A minimally invasive left L4/5 laminotomy plus rhizolysis could be considered to decompress the symptomatic nerve root. There was a 50% to 70% chance of improving the lower limb radicular pain, a 50% chance of improving weakness or paraesthesia, and a 50% chance of improving low back pain symptoms.
Dr Ow-Yang opined that there would have been a higher probability of improving the pain syndrome had surgery been undertaken more acutely close to the time of injury. Now that the symptoms and problem had been present for so long, it may be more difficult to resolve with nerve decompression surgery.
Dr Ow-Yang summarised that the applicant suffered intermittent left L5 radicular pain, secondary to a left L4/5 calcified disc bulge, causing severe lateral recess stenosis and severe left L5 nerve compression. The original disc protrusion occurred in 2006 [sic], and had now calcified, but there was ongoing nerve compression that may explain ongoing symptoms. The applicant may consider left L4/5 laminotomy plus rhizolysis to decompress the symptomatic nerve.
Dr Vidyasagar Casikar – neurosurgeon
Dr Casikar was qualified by the respondent and reported first on 30 November 2022.
Dr Casikar noted that the applicant was working as a gardener for the respondent, mainly in a reduced capacity, and mainly delegating heavy work to younger colleagues.
Dr Casikar recorded a history that on 22 [sic] July 2005, the applicant fell into a stormwater pit and the lid closed. A co-worker rescued him. He developed low back pain that gradually increased over the next 24 hours.

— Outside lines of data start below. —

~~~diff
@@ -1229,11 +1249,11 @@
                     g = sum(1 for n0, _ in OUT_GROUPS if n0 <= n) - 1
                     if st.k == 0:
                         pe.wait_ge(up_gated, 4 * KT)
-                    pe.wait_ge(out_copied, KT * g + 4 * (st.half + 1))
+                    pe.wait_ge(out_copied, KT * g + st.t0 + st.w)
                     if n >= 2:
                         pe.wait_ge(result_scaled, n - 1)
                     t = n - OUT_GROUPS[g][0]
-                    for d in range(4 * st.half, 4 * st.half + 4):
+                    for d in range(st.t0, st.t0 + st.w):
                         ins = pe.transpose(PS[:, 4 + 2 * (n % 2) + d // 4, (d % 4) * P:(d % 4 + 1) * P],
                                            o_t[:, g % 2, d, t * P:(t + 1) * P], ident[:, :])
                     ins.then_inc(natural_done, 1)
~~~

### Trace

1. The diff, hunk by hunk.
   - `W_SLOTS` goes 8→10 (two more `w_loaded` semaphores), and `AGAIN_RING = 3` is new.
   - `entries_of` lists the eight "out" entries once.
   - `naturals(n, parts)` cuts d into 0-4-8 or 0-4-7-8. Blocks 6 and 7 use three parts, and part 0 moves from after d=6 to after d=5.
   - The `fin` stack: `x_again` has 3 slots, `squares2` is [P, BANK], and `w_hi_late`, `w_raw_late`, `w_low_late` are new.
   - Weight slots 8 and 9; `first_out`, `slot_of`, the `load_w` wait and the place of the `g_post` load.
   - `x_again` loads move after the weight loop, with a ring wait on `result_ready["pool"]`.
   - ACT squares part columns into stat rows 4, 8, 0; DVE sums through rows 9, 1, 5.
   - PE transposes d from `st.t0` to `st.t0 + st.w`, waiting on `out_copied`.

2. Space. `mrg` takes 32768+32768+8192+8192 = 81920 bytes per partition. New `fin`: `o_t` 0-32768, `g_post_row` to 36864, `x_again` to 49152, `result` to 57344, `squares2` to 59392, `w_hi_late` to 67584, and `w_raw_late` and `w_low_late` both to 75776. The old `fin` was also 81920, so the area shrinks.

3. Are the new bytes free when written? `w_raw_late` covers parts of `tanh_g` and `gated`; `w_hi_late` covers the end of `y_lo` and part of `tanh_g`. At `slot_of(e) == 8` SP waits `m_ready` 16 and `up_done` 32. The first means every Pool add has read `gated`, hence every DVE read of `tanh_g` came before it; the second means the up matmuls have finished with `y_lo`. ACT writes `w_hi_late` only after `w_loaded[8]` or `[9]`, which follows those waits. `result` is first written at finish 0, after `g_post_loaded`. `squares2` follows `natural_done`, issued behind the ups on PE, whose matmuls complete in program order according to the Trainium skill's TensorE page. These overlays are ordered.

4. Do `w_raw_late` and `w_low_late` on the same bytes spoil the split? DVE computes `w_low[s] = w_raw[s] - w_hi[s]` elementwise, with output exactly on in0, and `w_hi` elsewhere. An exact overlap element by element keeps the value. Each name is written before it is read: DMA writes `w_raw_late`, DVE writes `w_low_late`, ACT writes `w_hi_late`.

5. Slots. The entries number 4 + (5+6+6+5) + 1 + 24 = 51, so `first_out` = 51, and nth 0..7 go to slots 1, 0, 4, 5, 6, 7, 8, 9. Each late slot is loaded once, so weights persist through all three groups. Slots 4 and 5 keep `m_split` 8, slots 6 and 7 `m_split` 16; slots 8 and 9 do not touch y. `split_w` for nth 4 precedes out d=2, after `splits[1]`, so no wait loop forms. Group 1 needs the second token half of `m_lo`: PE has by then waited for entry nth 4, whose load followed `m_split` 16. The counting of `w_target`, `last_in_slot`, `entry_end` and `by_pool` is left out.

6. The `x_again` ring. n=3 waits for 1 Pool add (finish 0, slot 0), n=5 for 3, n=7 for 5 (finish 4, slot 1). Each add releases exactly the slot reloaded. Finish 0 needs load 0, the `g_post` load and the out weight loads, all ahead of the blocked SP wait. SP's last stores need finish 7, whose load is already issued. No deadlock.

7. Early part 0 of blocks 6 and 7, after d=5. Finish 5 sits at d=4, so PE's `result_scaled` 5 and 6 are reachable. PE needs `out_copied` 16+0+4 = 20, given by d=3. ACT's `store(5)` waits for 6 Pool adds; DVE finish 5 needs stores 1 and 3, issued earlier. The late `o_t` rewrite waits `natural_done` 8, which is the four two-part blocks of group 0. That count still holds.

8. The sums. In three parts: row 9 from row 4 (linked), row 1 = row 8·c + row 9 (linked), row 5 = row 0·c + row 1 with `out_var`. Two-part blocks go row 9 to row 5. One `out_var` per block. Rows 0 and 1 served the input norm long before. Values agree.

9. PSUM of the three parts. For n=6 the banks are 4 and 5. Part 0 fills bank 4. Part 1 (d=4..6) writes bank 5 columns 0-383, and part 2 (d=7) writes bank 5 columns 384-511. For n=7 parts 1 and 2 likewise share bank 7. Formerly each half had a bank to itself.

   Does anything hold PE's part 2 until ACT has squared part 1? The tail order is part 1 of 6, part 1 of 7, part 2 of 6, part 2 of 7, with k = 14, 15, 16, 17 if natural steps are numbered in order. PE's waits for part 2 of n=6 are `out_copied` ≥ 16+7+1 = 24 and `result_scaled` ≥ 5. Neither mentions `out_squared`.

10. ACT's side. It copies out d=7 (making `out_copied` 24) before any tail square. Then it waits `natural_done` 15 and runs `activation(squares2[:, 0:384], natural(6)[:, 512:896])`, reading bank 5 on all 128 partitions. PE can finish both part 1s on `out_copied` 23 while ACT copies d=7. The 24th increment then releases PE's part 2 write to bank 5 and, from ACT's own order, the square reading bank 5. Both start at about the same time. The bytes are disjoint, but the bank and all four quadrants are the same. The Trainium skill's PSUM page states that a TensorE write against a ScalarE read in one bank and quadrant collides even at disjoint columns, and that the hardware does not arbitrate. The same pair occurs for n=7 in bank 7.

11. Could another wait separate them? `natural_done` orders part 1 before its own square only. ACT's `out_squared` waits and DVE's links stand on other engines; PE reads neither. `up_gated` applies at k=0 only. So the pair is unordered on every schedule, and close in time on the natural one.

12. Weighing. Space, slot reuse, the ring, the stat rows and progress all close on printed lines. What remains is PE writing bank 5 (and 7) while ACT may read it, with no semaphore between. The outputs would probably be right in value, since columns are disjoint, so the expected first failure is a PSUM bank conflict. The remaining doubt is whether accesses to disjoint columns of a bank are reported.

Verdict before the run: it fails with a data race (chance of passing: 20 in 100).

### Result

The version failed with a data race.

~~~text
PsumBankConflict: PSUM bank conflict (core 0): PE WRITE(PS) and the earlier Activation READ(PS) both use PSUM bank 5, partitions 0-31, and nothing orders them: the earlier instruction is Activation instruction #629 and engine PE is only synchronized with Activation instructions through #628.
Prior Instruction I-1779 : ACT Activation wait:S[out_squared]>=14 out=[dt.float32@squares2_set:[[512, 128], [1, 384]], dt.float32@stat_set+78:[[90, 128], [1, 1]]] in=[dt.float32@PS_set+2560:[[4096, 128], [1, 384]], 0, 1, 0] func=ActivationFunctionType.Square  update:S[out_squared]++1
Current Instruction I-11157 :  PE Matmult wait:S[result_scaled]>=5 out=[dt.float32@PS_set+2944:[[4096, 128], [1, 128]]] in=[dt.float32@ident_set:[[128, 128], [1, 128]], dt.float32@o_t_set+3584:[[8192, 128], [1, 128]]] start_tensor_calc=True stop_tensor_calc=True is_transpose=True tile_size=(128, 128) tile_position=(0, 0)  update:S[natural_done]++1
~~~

The applicant consulted his family physician, who advised medication for pain, and CT and MRI scans. Following the MRI, he consulted Mr McMahon, who advised that he should manage his problem non-surgically.
Between 2006 and 2010, the applicant had multiple episodes of back pain and spasms, and dropped to the ground many times, primarily as a result of this.
The applicant had consulted Dr Todhunter, who advised him to take Lyrica. He had not had any other injury but that in 2005.
The applicant indicated that back pain was progressively increasing. His legs felt weak. He tripped on his left leg. He also had pins and needles in the left leg, suggestive of sciatic pain. Physiotherapy had improved [his condition] to some extent.
Dr Casikar opined that the applicant appeared to have had a workplace aggravation following the event in 2005, and the aggravation had ceased. He agreed with Mr McMahon that it was an aggravation on a pre-existing degenerative disease.
Since his injury, Mr Carpenter had progressive degenerative disease of the lumbar spine. The examinations in 2021 and 2022 suggested there was a disc protrusion at L5/S1 segment on the left side. Dr Casikar opined this was consistent with the natural progression of the degenerative disease. He did not believe this was because of the injury in 2005.
Dr Casikar diagnosed aggravation on a pre-existing degenerative disease. The aggravation had resolved and was superseded by significant progressive degeneration of the lumbar spine.
Dr Casikar opined that the applicant’s employment was not a substantial contributing factor to his present complaints. He had significant degenerative disease of the lumbar spine, which had progressed. One feature of progression of degenerative disease was a disc protrusion, which had been identified in the recent MRI examinations.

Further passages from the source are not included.